> [TASK DETAILS]
Only lines containing the word "VectorE" belong in the answer; copy each one from the records.

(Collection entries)
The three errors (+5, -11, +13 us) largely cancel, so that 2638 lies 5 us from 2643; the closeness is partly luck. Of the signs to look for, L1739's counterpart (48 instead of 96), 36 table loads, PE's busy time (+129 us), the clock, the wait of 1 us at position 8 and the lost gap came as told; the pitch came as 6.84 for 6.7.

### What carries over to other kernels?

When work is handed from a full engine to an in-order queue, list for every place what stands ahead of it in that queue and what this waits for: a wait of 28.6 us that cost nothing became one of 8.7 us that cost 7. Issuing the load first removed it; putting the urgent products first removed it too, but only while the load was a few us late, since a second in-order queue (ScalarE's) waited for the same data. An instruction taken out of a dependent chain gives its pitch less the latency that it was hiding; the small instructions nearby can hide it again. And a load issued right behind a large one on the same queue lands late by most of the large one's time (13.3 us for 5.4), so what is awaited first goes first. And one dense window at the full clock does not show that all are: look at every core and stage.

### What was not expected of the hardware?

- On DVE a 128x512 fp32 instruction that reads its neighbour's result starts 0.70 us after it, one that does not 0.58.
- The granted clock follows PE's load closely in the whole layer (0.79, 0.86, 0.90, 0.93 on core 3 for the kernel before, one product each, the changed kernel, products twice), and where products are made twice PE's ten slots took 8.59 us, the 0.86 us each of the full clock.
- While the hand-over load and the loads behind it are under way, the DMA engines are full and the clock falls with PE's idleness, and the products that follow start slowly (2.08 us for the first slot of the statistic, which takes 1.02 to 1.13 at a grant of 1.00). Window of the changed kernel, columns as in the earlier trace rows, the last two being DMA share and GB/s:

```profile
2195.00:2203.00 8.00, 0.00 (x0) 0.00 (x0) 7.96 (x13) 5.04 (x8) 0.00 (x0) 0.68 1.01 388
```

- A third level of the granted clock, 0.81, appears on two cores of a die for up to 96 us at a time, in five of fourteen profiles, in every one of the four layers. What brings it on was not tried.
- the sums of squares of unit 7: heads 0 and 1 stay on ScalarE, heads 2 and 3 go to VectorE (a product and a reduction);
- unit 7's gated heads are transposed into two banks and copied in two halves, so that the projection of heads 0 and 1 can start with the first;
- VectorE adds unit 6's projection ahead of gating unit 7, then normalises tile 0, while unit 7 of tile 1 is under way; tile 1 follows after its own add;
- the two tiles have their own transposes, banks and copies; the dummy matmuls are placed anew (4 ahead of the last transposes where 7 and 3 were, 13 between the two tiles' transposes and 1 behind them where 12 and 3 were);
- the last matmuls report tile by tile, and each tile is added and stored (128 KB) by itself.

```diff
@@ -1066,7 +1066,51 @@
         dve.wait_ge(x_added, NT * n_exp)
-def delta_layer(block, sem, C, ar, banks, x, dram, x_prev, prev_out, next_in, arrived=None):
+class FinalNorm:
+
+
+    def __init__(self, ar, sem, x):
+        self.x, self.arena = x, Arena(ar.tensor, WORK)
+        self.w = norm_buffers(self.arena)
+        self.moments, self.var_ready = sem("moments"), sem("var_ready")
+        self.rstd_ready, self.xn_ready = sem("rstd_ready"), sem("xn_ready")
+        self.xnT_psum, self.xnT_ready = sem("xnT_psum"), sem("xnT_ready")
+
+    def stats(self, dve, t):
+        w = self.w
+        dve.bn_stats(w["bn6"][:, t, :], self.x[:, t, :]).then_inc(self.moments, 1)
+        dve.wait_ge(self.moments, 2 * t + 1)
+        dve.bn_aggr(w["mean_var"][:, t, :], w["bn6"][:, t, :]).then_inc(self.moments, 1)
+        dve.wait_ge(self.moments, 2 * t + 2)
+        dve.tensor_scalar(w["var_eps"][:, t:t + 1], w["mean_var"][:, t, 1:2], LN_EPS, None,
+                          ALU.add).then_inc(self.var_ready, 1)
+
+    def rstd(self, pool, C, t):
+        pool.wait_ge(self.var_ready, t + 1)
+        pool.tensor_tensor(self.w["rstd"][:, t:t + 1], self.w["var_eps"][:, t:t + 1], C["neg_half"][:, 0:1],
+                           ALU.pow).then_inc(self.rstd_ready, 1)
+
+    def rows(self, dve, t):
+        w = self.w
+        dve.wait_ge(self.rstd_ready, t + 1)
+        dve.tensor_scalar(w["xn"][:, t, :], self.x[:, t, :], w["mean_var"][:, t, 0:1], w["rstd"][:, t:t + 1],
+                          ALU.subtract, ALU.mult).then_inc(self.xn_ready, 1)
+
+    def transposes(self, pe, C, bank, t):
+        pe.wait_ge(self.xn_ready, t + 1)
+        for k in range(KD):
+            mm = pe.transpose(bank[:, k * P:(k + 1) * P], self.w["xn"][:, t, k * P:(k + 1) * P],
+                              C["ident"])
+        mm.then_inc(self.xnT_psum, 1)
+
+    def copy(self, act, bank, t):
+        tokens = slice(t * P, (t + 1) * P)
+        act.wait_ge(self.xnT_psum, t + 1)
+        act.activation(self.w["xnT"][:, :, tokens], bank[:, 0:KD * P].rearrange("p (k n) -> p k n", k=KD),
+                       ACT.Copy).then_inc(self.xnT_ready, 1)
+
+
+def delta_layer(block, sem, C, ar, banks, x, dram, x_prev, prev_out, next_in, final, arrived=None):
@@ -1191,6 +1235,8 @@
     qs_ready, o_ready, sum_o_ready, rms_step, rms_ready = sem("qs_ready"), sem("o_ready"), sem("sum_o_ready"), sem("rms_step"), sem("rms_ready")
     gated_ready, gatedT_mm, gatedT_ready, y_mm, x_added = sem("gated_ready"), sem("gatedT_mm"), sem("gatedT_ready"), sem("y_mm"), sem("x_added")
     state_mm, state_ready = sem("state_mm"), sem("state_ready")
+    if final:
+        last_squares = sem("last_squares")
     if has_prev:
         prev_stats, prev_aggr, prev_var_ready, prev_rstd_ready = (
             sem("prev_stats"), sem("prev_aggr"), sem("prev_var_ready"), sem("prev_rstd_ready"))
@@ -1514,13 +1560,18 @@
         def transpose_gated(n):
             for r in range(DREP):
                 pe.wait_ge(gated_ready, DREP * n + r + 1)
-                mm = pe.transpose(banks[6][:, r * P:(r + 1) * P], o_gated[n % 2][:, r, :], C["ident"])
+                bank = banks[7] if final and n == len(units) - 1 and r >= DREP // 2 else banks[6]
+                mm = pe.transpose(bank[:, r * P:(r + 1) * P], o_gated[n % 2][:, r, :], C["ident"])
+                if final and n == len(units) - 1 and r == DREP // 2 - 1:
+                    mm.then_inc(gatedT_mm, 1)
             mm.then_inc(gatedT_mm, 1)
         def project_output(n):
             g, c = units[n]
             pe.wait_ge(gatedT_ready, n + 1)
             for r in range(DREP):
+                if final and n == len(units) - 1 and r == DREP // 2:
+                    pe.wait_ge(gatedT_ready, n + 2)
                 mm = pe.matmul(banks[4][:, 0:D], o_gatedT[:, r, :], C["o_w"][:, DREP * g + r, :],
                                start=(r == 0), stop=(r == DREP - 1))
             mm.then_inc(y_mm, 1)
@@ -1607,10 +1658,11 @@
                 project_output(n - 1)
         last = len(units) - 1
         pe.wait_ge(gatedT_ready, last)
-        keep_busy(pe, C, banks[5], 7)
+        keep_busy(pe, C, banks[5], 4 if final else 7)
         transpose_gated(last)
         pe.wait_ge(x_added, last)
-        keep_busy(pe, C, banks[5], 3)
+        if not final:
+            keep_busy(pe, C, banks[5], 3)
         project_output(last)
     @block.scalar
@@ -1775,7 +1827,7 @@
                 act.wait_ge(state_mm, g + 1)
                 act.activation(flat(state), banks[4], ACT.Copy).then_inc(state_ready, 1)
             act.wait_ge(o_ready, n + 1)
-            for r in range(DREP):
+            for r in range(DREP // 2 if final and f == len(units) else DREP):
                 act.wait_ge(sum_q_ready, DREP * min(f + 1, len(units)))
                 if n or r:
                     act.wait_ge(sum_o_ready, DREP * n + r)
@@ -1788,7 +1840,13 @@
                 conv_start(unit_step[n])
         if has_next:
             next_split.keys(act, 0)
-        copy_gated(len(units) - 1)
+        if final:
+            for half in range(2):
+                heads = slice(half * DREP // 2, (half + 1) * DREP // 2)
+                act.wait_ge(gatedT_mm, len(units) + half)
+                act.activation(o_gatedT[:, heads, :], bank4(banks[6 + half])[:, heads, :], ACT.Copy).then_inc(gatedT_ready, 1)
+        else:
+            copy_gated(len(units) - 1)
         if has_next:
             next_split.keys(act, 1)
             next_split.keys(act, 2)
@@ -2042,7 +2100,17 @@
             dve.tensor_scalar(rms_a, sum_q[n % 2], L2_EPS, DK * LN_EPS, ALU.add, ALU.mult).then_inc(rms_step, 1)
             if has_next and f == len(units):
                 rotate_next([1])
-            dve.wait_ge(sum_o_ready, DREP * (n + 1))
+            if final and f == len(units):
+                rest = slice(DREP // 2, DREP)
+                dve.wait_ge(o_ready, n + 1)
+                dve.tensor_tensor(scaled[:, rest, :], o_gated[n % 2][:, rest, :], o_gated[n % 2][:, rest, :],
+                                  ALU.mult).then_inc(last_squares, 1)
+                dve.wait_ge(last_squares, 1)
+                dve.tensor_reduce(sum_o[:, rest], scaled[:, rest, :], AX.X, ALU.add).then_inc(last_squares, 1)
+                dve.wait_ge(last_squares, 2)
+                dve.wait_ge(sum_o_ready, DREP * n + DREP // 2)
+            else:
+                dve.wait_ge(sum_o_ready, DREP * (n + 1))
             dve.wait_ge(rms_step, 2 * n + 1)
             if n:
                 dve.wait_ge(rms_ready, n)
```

> [ANSWER SECTION]
- the sums of squares of unit 7: heads 0 and 1 stay on ScalarE, heads 2 and 3 go to VectorE (a product and a reduction);
- VectorE adds unit 6's projection ahead of gating unit 7, then normalises tile 0, while unit 7 of tile 1 is under way; tile 1 follows after its own add;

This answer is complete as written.